(Beginning of Records shown)
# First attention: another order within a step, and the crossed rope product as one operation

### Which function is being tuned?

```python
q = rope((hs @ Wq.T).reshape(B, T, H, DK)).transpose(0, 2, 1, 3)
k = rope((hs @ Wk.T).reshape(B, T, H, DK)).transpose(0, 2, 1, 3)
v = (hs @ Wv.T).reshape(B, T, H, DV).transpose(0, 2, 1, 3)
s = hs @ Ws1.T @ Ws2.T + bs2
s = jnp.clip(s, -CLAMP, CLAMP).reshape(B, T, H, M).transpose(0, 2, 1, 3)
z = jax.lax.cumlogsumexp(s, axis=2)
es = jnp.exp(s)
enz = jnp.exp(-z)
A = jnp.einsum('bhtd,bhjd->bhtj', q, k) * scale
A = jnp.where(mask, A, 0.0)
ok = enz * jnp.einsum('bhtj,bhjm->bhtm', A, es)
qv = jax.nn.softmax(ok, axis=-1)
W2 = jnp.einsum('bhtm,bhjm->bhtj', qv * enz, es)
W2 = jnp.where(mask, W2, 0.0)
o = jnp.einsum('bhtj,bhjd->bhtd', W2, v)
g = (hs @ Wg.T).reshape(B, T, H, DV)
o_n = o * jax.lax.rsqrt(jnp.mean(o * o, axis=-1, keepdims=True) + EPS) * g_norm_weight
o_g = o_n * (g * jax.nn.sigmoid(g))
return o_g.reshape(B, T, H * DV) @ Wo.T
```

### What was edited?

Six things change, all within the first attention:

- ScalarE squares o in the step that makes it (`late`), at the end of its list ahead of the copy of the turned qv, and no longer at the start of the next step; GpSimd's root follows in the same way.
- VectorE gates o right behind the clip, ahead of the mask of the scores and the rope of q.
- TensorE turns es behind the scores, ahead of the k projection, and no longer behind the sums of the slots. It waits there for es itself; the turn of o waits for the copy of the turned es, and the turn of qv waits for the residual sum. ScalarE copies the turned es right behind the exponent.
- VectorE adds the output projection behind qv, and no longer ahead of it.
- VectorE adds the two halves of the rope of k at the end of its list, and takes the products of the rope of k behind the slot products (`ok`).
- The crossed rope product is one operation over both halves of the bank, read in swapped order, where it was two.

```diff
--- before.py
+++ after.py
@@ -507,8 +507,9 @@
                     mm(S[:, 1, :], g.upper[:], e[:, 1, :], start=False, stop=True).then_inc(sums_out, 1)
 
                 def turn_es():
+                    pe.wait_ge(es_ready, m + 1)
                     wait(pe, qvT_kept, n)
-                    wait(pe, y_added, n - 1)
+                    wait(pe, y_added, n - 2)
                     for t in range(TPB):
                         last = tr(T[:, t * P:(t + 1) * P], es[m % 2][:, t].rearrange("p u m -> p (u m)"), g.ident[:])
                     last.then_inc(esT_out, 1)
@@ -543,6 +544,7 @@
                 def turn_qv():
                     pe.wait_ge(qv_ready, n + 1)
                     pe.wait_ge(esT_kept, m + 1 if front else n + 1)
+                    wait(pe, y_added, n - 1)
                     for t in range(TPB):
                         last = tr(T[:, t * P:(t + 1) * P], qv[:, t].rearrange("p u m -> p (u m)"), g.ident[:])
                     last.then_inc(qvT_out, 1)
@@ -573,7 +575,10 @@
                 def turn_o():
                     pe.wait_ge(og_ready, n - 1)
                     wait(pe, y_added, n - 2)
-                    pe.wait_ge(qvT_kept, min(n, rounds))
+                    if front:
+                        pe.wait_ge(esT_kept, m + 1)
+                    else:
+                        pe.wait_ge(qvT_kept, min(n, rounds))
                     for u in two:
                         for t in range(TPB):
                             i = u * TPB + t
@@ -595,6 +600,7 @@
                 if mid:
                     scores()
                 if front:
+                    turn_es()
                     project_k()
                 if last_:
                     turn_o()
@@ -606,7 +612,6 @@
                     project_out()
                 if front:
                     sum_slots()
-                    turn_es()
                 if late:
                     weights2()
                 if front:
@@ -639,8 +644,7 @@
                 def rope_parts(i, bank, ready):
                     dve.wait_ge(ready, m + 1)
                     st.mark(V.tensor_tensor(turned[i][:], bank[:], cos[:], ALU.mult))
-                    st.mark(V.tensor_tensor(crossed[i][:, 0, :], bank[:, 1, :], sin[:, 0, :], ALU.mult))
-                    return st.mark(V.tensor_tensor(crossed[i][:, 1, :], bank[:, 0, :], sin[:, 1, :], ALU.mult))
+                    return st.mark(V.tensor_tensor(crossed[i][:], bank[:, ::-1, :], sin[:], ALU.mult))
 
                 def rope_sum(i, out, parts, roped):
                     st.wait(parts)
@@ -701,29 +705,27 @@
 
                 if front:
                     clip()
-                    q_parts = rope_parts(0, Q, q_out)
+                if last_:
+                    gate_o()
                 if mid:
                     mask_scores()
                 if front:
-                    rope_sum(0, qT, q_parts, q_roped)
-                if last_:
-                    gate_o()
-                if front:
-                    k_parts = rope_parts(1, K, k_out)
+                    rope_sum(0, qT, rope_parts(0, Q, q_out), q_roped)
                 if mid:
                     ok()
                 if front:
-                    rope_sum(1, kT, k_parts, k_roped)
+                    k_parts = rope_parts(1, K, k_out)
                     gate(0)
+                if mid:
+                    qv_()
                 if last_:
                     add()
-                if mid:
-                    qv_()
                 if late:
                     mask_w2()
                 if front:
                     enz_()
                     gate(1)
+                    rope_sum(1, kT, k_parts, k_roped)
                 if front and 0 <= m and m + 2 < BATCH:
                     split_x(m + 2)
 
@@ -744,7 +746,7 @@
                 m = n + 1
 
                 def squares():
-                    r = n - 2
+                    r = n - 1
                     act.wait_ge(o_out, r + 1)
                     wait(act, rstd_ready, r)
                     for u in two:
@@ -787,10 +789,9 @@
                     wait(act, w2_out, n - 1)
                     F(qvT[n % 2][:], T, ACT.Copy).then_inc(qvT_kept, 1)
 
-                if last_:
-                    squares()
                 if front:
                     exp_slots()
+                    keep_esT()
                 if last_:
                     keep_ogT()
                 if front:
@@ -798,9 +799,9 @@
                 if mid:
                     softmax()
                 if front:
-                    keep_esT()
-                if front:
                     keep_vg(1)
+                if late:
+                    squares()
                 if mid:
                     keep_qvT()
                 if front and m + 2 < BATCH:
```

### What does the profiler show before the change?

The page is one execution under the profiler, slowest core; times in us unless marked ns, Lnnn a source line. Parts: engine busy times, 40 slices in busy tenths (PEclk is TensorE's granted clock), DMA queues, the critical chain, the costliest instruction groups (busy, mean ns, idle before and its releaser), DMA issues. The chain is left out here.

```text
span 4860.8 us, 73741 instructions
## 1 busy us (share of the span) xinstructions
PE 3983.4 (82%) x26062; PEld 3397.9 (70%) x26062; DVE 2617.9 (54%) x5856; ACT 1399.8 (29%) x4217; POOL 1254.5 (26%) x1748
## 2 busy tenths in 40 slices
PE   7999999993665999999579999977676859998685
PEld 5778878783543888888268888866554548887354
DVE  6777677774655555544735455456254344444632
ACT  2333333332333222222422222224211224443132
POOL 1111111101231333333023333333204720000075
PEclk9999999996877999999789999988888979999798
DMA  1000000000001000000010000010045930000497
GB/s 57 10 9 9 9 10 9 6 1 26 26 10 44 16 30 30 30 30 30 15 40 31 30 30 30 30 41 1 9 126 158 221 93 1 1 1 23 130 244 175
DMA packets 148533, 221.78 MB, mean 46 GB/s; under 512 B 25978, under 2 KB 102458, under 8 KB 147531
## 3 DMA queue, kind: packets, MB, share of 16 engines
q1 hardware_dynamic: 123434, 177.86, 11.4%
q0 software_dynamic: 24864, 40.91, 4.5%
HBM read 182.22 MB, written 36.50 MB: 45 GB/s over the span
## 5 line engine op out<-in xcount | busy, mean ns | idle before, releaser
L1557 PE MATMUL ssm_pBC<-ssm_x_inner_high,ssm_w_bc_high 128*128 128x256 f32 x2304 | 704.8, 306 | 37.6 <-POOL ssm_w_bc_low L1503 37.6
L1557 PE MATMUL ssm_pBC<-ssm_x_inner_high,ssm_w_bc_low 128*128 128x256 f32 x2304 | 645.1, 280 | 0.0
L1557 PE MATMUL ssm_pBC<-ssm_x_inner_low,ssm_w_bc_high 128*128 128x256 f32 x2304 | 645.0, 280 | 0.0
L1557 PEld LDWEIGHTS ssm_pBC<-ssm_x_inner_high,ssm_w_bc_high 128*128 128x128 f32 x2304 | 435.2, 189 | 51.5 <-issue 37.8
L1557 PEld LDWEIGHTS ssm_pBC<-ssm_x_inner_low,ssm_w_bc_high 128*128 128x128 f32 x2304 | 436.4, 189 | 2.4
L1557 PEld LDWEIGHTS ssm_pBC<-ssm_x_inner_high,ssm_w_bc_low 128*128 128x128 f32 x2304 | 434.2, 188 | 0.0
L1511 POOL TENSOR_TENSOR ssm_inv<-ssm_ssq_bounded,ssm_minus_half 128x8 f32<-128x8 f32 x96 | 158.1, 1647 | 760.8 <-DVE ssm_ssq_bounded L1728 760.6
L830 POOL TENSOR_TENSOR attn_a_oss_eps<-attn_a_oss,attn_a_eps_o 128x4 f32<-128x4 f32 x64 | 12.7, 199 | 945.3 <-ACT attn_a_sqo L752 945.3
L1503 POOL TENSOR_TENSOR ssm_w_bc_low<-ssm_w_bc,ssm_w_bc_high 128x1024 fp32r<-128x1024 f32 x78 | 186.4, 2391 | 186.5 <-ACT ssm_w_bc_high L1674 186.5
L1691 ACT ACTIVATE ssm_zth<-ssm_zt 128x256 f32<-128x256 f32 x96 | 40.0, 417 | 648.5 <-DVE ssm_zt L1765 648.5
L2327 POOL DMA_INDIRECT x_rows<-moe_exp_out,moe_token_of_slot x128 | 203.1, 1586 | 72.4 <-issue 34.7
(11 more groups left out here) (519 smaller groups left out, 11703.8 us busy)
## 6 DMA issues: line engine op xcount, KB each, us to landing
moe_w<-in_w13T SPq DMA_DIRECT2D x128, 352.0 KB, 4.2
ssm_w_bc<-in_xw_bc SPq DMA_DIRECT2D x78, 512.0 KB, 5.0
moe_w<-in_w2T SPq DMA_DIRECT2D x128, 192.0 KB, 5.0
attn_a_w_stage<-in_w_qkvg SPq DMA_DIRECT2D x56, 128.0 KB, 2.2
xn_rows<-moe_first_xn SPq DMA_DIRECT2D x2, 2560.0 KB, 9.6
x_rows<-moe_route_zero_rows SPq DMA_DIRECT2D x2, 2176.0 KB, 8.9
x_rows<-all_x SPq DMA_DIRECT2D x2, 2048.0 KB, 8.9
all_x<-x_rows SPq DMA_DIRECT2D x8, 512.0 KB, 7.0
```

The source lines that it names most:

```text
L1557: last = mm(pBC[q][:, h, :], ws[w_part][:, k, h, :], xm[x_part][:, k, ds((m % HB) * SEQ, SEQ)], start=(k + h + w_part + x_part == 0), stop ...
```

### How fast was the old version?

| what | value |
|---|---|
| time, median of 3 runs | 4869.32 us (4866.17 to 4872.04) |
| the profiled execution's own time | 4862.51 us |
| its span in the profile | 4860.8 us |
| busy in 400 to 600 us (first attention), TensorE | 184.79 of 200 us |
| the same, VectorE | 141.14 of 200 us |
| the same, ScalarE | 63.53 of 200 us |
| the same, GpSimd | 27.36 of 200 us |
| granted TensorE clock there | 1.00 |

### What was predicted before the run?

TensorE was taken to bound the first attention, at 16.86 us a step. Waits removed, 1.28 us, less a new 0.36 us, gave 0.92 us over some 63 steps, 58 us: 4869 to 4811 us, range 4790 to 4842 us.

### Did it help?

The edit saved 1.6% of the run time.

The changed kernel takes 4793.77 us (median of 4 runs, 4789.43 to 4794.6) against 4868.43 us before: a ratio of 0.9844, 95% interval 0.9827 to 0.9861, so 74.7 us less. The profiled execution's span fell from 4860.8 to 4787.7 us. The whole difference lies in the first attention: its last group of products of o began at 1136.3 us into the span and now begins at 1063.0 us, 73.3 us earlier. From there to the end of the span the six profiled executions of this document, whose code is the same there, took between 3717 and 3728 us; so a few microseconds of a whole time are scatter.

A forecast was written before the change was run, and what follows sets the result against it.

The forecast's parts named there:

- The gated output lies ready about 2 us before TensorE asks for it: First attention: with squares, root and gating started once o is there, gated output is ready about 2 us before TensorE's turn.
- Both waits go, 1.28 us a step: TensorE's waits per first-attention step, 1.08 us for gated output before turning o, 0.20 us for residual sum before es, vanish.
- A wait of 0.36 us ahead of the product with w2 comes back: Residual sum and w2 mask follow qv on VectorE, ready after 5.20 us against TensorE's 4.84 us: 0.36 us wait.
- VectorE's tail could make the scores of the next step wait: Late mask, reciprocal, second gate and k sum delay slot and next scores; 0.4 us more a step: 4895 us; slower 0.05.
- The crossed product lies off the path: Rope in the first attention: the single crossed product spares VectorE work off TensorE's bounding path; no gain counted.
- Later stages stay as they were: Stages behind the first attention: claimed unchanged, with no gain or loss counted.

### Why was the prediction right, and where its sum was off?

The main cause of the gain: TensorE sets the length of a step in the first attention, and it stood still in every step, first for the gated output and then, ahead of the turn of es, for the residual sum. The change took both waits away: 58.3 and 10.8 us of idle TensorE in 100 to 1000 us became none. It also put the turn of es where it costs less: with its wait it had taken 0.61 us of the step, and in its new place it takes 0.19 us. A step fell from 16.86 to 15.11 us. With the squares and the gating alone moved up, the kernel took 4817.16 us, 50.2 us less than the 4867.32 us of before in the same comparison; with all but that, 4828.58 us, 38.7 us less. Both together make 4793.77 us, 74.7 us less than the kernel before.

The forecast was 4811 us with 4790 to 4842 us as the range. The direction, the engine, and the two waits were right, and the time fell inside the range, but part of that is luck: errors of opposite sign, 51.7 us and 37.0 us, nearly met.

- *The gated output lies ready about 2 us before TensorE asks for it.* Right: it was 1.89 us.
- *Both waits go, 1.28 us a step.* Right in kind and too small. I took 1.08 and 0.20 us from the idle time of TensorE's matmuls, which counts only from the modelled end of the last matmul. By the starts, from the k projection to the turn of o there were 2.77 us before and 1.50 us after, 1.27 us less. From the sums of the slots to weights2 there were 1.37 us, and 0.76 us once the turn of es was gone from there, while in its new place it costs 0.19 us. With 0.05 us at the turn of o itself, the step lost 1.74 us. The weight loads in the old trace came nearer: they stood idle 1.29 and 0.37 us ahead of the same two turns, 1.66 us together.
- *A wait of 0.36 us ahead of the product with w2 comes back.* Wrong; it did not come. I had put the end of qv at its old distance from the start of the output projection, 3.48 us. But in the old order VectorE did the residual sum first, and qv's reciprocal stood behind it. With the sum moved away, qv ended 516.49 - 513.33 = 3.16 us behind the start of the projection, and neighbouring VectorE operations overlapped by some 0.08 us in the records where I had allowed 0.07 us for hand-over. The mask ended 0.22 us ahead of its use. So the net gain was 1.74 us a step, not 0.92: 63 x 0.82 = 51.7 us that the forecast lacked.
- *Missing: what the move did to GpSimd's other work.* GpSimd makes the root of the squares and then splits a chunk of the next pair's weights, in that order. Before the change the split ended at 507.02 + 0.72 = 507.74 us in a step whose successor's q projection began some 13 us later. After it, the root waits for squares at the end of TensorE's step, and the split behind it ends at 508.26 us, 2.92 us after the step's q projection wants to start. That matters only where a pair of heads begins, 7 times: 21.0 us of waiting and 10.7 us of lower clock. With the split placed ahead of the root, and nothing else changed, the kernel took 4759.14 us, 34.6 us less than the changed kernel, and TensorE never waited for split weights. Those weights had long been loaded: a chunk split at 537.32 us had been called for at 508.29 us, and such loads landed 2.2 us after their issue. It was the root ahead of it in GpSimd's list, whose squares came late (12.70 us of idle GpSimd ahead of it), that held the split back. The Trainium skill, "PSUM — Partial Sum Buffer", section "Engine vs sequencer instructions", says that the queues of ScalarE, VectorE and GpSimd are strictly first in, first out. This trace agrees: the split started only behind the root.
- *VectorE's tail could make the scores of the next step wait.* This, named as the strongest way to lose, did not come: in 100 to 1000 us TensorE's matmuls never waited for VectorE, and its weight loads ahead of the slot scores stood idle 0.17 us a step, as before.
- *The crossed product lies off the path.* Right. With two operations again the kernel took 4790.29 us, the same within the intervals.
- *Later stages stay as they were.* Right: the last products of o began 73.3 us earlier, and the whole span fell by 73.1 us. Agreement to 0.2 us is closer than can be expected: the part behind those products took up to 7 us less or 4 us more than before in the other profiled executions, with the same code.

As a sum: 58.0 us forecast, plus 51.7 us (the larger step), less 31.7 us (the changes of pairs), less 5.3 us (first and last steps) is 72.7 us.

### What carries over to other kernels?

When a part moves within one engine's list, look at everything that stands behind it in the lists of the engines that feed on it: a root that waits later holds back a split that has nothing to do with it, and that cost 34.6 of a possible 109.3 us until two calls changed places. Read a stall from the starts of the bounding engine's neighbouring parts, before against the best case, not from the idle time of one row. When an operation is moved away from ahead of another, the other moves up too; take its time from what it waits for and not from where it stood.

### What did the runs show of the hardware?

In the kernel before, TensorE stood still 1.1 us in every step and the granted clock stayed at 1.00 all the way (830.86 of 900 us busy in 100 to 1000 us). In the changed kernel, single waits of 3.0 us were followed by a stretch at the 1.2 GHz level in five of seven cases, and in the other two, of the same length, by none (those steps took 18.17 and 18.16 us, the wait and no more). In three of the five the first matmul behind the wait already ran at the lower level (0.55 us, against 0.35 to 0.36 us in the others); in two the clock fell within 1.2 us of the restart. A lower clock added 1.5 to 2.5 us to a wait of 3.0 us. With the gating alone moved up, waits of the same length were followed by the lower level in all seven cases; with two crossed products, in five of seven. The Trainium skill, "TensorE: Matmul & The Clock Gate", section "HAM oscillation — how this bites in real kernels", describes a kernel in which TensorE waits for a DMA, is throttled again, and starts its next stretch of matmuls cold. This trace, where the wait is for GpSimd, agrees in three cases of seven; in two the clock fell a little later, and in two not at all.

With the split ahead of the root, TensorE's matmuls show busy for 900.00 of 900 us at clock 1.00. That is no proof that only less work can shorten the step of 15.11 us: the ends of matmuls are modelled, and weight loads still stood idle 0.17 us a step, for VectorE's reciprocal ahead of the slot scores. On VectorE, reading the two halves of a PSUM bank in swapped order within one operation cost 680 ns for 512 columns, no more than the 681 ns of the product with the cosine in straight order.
(End of Records shown)
[The task]: With "engines" as the search string, filter the records and return each line that has it.

[Answer to this exercise]:
## 3 DMA queue, kind: packets, MB, share of 16 engines
When a part moves within one engine's list, look at everything that stands behind it in the lists of the engines that feed on it: a root that waits later holds back a split that has nothing to do with it, and that cost 34.6 of a possible 109.3 us until two calls changed places. Read a stall from the starts of the bounding engine's neighbouring parts, before against the best case, not from the idle time of one row. When an operation is moved away from ahead of another, the other moves up too; take its time from what it waits for and not from where it stood.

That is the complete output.